Here's some things that we learned when we went through this process. Have something to work towards. Anybody who's implementing feature flags, you need to measure how that impacts your teams, and DORA metrics provide you great metrics in order to do that. Deployment frequency and lead time for change come really easy in the DORA world, and there are real positive impacts that feature flags can have on that.

When I implemented a feature flag early on in Taplytics, I was immediately able to show everybody: look, here's the deployment frequency graph. You can see how we're now able to deploy much quicker. Not only could I show my team that there was a positive impact, I got to also show the whole organization how that was actually helping out.

Results can take a long time. Implementing feature flags is a journey. It's not something you just turn on and the next day it's all running. DORA metrics give you an ability to view and see how things are going, but also DORA metrics are things that take time to collect. At RBC, they didn't just come up with it overnight in order to collect these data. There was a whole team that implemented it.

Not all organizations have gotten their heads wrapped around DORA. As Niroshan mentioned, how do they define an outage? What is an issue? In their case, it's a violation of SLO. For other organizations, it could be something else. It could be an API returning a 500 or something like that. So you need to work with the rest of your organization in order to understand exactly how to put them together.

So Niroshan, what about you? What did your team learn?

Niroshan Shanmugarajan: DORA has challenged us to identify any inefficiencies in our workflow, think through what constitutes failures and recovery, and come up with options to improve our metrics. Feature flags have been a key piece to facilitate this and provide us a pathway to become more efficient, deliver faster, and get closer to that DORA elite team status.

Developer buy-in was crucial for us. Our team was using simple config-based feature flags extensively, so our team's adoption of this tool to control the flags dynamically was a rather easy proposition, and many saw that immense power provided and loved the simplicity it brought to branching and deployments.

As easy as it was for us, your mileage may vary on your respective teams. I had a conversation with a few conference attendees, and the uptake might be a challenge on certain teams. We're also working through which use case we would use feature flags for, because it doesn't make sense in all situations.

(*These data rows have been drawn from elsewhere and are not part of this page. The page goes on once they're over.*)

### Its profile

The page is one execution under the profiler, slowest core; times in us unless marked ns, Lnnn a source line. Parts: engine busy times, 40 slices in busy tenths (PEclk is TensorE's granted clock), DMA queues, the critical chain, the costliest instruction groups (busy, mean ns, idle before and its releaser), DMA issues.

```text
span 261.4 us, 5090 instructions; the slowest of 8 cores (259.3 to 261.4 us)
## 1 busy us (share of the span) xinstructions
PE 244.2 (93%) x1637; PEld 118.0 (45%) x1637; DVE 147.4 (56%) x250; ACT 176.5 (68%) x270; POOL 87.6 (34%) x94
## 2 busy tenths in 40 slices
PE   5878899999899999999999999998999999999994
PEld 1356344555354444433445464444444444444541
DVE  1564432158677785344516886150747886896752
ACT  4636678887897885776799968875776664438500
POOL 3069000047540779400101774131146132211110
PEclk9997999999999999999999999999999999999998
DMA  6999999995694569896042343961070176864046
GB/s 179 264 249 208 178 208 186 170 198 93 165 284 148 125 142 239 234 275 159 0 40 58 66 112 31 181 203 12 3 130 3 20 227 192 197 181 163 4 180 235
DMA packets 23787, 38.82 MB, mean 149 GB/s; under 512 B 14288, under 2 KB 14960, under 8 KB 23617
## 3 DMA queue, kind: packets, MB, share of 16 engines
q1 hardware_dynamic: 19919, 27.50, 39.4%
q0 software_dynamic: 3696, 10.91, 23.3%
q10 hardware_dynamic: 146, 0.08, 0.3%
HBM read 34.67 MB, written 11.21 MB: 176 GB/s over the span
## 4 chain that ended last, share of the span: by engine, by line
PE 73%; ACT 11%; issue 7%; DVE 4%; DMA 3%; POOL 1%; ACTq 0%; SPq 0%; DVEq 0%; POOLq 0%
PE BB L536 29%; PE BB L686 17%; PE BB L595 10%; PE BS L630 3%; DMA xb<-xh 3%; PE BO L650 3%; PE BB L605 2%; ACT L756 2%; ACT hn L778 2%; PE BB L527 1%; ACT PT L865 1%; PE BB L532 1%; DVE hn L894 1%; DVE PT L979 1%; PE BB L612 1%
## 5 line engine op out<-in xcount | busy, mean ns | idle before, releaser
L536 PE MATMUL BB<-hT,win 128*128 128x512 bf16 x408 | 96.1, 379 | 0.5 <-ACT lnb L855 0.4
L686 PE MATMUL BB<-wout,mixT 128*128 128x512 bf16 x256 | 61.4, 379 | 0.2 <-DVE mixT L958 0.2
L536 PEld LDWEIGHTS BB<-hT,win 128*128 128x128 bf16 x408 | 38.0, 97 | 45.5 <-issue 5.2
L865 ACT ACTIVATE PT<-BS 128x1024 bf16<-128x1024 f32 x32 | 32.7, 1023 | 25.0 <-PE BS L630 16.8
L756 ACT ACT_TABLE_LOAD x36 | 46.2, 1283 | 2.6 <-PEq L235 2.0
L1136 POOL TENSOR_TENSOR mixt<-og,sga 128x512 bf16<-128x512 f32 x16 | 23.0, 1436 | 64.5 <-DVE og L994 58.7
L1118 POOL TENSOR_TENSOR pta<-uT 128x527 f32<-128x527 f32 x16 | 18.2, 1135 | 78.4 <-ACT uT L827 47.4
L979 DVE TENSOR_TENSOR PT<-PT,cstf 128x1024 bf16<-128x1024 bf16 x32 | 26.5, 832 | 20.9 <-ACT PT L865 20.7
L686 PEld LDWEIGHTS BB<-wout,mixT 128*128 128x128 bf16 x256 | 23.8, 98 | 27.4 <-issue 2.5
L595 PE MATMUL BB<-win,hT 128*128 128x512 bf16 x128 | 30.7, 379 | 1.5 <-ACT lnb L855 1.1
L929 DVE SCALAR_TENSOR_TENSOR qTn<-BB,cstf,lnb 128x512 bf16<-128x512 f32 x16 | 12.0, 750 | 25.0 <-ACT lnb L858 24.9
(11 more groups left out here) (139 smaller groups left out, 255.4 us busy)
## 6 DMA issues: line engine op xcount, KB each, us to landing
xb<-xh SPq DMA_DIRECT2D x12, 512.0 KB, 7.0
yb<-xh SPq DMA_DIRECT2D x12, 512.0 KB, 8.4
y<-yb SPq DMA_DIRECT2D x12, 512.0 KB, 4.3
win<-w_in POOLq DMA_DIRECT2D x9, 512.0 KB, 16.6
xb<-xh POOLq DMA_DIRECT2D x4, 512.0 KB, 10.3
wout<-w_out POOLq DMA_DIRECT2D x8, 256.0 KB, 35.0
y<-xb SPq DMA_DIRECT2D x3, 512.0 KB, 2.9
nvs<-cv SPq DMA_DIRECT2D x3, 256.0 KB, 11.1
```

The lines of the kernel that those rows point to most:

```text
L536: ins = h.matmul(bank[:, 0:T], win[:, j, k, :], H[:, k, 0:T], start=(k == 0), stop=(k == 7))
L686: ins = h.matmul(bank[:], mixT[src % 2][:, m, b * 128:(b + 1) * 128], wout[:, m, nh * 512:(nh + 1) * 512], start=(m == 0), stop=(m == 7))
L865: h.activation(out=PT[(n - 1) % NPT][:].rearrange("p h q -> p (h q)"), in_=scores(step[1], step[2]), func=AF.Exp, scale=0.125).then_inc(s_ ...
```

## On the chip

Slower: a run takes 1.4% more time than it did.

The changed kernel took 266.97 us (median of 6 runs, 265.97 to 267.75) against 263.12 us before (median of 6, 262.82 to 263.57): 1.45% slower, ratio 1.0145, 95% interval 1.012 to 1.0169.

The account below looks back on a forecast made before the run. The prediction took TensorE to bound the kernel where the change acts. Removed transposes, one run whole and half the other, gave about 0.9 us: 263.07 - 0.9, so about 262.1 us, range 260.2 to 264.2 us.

The other thing is it's really early days for us, and we haven't seen the impacts of feature toggles in our SRE reporting yet. But at least as a thought experiment, we can definitely see where the improvements will come from. This is a required stepping stone for us to get to CI/CD in production and really ramp up those metrics.

Mark Allen: All right. Those are our lessons, and we still have some problems that remain, and we're really interested in how other people might have solved these problems or some other ideas.

Niroshan Shanmugarajan: External buy-in from the gatekeepers. And trust me, there are many in a bank. We have to ensure that risk, compliance, and security teams are all on board. So I would love to find out how you guys get these approvals and what the process looks like in your organization to get changes out to production using CI/CD and feature flags.

Mark Allen: There has to be continuous investment in DORA metrics. How are people going inside their organizations to continue to collect these metrics? And MTTR is hard. We're using SLO metrics. It'll be good to find out what everyone else is using.

All right. Well, thanks everybody. I hope that you've come away with a little bit from our talk today about how feature flags can directly impact DORA metrics. You can increase deployments by hiding code, decrease lead time by staggering out releases, decrease MTTR by turning off broken features, and reduce change failure rates by slowly scaling up the release so the infrastructure has time to catch up. All right. Got eight minutes.